Kahlenberg and Marvit lay out their argument clearly and concisely. The legislative proposal is simple: “The amendment of the Civil Rights Act to include protection for an employee to join or not join a union.” Their idea is sound, and while it only covers one of the numerous issues that beset American workers, the protections it offers are well worth fighting for. The book’s actual text is a mere 113 pages, even though it contains chapters that cover everything from an overview of international labor laws to a treatise on the importance of organized labor in a functioning democracy.
But America’s political system is the Achilles heel of any attempt to change our grotesquely inadequate labor laws. As the authors note, four different Democratic presidents, with substantial congressional majorities, have failed to pass various types of labor law reform. Even Lyndon Johnson and the famed 89th Congress, which passed Medicare, Medicaid and the Voting Rights Act, proved unable to enact pro-labor legislation that would have banned so-called “right-to-work” laws, which enable workers to use a union’s services without paying dues, quickly sapping its resources.
The central problem, according to the authors, is that labor law reform efforts have been too wrapped up in the complexities of the NLRA, an isolating context that sets labor and business up as two opposing special interest groups. By contrast, adjusting the Civil Rights Act emphasizes and protects the individual worker’s right to join a union, theoretically negating the specter of a brutish clash between large institutions.
“This effort goes to a question everyone can understand: Should you be fired for trying to join a union?” Kahlenberg told AlterNet. “We can elevate this discussion to a higher plane and take it out of the special interest box and put it into the more morally elevated notion of vindicating individual civil rights.”

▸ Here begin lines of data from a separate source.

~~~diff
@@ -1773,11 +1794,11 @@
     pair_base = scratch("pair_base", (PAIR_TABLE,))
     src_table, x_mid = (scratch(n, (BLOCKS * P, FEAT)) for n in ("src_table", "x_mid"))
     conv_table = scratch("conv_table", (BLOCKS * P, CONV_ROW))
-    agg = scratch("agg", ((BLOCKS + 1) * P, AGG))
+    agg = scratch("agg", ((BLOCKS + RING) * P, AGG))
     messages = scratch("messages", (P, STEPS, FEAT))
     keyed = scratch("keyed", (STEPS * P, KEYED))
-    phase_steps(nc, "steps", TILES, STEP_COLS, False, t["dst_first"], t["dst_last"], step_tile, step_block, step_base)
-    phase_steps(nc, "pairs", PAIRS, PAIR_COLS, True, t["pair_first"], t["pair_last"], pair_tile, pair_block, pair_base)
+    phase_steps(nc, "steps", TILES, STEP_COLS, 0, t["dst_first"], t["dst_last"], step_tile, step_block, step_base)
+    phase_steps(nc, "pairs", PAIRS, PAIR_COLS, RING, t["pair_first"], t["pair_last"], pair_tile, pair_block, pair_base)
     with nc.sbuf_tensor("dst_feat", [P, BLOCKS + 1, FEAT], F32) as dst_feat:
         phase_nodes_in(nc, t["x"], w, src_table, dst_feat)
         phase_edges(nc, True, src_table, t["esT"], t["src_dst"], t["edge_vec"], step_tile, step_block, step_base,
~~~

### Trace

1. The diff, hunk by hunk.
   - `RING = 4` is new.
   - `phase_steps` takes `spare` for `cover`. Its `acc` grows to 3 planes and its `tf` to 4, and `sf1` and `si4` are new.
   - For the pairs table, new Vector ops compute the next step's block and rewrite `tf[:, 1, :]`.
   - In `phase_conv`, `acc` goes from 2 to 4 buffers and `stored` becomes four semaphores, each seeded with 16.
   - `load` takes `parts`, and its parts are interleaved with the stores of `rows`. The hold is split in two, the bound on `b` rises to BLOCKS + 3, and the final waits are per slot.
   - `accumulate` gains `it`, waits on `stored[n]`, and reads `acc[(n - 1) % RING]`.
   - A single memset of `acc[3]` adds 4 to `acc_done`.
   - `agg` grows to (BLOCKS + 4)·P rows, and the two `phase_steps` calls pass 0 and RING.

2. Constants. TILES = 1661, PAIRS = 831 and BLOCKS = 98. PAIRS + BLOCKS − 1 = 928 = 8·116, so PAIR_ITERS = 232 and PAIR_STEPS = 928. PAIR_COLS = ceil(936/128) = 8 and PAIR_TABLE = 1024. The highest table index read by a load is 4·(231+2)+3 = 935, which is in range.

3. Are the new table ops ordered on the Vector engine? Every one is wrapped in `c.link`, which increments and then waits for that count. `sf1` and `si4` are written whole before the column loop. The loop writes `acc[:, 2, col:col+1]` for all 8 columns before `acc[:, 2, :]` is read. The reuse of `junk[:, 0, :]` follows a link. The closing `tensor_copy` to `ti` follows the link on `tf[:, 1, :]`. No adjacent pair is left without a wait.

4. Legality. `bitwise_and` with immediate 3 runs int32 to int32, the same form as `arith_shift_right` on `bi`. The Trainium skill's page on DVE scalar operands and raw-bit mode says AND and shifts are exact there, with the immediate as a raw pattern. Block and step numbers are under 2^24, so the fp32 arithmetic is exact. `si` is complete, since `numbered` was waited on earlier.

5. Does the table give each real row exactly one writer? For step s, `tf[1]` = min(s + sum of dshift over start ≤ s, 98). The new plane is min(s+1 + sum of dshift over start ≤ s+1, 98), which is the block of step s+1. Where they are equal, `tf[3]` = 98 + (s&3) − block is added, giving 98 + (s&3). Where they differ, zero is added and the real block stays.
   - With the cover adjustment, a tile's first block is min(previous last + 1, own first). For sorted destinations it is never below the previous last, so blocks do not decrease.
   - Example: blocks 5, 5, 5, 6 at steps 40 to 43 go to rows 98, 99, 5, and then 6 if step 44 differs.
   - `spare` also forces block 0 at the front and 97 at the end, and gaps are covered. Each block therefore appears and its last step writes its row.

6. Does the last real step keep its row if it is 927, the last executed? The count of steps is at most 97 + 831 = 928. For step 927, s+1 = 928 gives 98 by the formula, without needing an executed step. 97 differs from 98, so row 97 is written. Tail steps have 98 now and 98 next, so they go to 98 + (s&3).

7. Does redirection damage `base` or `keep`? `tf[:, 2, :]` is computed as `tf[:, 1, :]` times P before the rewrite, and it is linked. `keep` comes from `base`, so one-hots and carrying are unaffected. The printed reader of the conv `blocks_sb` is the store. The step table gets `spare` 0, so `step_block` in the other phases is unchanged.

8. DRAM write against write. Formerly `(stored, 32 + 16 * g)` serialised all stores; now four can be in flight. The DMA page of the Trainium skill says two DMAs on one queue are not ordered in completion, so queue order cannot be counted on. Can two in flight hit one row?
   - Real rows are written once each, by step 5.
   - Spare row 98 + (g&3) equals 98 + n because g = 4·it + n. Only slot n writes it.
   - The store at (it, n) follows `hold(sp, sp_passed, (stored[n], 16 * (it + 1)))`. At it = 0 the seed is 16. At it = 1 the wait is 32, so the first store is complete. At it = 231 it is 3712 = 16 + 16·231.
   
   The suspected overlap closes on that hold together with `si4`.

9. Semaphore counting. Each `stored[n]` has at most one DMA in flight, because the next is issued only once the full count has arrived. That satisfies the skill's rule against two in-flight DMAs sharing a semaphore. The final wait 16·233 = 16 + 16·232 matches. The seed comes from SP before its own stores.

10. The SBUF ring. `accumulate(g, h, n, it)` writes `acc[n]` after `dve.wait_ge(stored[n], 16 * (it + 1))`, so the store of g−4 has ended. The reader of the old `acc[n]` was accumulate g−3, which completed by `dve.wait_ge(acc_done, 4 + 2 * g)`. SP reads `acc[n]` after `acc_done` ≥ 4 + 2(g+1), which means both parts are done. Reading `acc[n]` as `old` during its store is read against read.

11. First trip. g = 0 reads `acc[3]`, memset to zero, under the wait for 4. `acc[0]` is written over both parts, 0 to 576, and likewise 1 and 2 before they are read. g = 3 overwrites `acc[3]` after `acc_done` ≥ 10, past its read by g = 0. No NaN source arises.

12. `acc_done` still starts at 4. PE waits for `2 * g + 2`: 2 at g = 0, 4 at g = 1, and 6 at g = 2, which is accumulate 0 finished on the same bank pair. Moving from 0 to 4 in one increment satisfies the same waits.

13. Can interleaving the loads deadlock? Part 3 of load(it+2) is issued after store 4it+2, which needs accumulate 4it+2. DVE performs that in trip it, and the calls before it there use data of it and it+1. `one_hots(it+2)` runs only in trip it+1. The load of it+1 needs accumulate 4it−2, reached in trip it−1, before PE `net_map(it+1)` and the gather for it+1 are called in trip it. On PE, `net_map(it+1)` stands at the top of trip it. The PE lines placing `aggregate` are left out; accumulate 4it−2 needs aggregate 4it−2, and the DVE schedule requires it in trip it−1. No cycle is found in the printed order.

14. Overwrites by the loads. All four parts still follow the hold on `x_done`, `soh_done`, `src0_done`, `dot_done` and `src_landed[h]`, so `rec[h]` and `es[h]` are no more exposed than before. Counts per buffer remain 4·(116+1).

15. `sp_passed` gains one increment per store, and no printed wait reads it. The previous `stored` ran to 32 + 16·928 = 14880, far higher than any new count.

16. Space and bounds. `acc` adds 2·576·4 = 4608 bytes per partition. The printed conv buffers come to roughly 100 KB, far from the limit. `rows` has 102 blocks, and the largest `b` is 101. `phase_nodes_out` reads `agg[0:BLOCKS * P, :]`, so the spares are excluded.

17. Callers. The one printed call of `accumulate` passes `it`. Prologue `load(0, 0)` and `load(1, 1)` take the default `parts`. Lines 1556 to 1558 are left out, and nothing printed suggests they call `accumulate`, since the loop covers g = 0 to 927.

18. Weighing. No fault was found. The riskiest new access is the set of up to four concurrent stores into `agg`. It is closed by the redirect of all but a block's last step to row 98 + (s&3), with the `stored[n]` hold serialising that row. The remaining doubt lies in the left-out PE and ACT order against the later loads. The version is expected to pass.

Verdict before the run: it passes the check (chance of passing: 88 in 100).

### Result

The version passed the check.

This fresh focus could expand the appeal of reform. Everyone knows about the Civil Right Act and even most conservatives support it. (The book has already received verbal support and blurbs from influential labor and civil rights groups, including the NAACP.) The authors understand some political hurdles—Republicans and big business will always oppose anything like this, so reformers must wait for another sweeping Democratic victory —but they may underestimate other institutional barriers. All of the previous reform efforts were shattered on the battlements of the anti-democratic Senate (every proposal passed the House), which over-represents thinly populated, anti-labor states. Today, with unions weaker than ever before, and an influential wing of the Democratic Party shot through with anti-labor, pro-business ideology, it seems doubtful that even a carefully calibrated proposal like this could get through a Democratic-dominated Congress.
The question is likely to be academic for a long while. Complete Democratic control of Washington historically lasts for little more than one congressional session every 10 years. But when such a majority comes again, Kahlenberg and Marvit’s plan will be preferable to another attempt to tinker with the current rusted machinery. As the case of Cory Ballard and Sugarhouse Casino shows, it is time to try something new.